[About this task] Wherever the word "source" appears in a line of the records, copy that line.
Segment Start: Material to process
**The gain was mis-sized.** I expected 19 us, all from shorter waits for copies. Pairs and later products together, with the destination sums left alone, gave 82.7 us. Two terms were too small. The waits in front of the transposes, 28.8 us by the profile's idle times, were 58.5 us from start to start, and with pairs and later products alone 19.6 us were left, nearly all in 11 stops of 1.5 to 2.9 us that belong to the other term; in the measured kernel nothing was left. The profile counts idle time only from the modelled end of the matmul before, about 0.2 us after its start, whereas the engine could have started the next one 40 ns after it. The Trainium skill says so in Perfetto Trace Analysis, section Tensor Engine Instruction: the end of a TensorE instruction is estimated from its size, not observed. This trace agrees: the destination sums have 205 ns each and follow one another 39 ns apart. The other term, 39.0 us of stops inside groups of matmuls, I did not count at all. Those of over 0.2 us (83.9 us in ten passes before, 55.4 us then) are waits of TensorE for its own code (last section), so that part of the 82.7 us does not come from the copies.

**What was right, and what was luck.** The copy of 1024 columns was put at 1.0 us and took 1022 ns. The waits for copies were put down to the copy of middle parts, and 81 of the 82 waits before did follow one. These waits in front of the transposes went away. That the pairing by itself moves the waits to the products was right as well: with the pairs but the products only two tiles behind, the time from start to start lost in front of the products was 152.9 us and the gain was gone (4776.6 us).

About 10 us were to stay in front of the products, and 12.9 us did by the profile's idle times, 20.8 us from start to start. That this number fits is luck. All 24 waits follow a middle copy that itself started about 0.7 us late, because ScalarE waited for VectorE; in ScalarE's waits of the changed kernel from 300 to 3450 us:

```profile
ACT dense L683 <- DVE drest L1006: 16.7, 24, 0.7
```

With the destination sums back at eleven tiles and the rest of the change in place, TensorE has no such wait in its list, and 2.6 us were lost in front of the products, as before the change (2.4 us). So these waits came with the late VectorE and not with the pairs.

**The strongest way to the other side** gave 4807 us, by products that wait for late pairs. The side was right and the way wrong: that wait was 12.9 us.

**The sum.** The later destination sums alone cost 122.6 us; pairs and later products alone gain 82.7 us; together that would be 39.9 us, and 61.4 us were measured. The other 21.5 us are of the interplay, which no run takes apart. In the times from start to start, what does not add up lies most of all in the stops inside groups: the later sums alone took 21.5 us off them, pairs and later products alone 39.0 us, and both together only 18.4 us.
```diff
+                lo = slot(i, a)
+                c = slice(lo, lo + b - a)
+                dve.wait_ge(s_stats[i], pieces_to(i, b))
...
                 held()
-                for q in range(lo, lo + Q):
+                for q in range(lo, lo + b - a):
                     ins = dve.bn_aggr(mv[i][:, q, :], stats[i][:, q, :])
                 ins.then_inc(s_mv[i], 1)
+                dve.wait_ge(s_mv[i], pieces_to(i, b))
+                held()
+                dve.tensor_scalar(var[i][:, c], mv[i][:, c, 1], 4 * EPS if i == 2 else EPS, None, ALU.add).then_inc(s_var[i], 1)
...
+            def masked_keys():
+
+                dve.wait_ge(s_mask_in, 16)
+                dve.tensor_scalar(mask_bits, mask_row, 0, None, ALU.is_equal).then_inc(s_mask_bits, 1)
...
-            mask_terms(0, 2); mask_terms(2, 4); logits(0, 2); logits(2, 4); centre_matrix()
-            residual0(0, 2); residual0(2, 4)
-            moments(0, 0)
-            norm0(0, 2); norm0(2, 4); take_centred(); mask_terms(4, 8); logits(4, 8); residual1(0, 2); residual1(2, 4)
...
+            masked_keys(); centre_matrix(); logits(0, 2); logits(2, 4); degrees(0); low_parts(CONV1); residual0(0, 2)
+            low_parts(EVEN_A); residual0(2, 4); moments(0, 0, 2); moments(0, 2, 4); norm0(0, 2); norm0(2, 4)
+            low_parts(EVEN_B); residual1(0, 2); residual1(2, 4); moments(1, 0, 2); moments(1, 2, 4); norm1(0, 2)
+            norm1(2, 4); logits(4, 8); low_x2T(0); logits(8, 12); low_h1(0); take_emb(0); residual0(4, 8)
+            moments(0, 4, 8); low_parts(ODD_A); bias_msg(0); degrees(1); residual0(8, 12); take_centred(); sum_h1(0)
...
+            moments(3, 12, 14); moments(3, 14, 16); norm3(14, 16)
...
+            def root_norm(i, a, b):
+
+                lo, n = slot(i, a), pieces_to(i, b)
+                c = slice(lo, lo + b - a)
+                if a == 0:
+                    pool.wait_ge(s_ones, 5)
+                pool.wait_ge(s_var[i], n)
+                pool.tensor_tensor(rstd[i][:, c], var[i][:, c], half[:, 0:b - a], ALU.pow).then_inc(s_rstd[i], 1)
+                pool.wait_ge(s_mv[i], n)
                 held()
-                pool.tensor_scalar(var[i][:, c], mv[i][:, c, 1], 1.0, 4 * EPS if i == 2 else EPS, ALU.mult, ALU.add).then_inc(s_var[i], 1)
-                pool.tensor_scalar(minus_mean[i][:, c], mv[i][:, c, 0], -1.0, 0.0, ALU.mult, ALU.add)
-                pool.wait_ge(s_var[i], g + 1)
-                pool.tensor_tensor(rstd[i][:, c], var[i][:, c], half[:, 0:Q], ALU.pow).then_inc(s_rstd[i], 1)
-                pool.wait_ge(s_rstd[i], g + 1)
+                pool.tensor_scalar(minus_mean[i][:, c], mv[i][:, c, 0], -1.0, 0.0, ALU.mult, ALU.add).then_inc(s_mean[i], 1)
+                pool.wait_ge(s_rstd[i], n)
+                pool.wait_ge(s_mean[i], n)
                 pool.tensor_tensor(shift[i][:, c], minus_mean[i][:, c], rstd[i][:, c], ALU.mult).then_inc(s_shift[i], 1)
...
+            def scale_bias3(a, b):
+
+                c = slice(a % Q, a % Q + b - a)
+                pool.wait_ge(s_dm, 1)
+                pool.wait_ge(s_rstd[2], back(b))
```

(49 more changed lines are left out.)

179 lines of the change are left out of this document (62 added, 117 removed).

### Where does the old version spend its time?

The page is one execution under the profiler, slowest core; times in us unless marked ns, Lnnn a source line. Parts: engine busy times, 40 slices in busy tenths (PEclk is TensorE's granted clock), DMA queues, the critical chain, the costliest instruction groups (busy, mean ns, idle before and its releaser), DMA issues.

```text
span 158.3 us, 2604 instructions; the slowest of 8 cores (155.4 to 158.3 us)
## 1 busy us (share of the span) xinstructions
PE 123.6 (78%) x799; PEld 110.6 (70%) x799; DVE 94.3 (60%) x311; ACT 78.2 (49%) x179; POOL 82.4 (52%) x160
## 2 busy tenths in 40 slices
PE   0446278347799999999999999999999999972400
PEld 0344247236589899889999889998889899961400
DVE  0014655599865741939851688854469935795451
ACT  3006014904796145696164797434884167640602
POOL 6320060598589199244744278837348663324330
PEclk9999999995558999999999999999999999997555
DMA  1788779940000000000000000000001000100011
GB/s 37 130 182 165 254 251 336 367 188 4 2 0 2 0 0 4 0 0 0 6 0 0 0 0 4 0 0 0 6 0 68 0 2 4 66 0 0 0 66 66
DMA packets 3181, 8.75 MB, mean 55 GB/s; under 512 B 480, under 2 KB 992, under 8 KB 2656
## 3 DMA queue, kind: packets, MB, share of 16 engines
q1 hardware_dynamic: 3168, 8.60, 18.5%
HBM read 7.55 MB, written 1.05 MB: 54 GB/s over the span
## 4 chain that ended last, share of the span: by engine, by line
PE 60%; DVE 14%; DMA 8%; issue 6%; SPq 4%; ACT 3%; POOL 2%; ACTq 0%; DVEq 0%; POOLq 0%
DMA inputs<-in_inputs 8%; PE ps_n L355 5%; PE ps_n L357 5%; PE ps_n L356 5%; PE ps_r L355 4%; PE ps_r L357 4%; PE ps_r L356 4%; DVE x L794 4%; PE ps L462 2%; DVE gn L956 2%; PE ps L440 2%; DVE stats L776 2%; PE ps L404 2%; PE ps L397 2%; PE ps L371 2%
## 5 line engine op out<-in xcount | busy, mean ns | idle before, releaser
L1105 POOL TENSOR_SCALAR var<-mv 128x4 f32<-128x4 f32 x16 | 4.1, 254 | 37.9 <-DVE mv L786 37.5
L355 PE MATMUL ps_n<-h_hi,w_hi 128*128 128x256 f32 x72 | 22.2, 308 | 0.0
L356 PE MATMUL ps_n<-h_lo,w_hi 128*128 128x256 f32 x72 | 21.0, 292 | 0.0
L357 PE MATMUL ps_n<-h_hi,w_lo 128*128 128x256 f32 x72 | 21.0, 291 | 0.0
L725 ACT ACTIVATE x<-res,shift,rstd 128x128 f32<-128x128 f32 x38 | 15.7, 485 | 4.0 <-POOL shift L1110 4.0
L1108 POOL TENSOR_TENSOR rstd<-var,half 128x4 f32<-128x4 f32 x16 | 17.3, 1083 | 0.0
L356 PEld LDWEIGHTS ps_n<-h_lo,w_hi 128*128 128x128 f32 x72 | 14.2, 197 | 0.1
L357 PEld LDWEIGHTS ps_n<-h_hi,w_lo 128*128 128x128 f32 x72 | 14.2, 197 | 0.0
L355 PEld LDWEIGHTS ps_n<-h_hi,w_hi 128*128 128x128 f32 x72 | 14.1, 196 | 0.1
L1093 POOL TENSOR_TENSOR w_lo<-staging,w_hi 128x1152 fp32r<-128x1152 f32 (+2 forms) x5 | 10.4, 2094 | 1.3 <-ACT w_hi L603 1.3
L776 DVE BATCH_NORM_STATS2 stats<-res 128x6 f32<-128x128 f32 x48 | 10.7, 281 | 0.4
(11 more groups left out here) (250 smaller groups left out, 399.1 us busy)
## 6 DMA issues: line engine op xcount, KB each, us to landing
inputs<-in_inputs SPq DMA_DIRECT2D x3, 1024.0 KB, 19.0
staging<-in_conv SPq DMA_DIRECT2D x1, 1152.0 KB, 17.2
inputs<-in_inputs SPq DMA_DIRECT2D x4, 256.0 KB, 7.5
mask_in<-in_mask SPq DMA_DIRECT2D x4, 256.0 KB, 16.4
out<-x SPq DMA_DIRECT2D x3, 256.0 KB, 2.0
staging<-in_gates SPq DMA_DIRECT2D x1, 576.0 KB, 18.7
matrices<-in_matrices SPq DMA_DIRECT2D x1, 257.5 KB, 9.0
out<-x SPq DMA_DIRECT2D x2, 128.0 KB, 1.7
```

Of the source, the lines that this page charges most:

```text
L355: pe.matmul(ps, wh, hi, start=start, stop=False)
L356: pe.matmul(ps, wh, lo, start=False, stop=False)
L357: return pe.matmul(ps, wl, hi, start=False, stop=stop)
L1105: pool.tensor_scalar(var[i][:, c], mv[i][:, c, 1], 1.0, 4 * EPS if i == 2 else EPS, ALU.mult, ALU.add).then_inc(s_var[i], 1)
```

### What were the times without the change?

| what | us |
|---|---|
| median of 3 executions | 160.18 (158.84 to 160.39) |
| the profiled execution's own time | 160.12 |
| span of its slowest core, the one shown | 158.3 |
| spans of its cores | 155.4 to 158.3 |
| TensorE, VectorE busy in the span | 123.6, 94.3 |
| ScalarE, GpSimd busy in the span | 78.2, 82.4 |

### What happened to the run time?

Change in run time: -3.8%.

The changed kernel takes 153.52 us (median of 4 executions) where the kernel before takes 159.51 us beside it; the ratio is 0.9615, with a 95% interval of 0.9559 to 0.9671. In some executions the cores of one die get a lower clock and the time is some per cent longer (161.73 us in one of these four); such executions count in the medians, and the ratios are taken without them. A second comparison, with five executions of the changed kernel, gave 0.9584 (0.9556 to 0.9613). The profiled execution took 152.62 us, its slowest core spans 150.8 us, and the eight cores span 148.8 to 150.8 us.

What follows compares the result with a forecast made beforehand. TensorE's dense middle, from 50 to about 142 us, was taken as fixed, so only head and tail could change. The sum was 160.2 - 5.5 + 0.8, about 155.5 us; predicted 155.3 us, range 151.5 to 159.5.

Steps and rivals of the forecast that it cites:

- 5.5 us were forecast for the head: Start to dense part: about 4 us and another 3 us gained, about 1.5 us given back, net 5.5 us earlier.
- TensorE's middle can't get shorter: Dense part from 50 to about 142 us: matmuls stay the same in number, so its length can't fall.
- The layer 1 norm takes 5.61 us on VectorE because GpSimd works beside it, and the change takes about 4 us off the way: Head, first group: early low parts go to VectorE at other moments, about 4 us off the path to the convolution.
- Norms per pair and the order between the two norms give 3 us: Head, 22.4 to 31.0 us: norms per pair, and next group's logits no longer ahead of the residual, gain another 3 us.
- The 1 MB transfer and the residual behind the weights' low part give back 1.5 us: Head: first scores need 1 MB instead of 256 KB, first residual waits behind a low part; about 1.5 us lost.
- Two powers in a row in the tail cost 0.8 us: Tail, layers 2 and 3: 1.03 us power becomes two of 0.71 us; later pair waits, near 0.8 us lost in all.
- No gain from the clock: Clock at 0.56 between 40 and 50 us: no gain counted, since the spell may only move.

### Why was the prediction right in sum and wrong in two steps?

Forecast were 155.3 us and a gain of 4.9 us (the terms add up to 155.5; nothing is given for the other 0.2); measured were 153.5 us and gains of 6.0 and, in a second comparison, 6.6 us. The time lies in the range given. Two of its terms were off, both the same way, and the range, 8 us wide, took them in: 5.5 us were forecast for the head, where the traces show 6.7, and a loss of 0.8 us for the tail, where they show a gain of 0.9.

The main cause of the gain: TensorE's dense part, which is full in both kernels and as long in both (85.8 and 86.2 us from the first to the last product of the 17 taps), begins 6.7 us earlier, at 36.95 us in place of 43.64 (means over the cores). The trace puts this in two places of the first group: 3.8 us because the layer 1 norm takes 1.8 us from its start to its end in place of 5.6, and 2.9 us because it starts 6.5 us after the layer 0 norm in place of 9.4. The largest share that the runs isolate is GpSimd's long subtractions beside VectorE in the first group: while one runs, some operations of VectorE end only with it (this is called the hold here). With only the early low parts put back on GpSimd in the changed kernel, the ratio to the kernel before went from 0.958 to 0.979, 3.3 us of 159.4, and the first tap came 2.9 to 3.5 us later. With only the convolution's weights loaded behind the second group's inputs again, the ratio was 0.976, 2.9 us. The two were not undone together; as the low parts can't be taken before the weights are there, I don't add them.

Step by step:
Segment End: Material to process
[Task answer]
The page is one execution under the profiler, slowest core; times in us unless marked ns, Lnnn a source line. Parts: engine busy times, 40 slices in busy tenths (PEclk is TensorE's granted clock), DMA queues, the critical chain, the costliest instruction groups (busy, mean ns, idle before and its releaser), DMA issues.
Of the source, the lines that this page charges most:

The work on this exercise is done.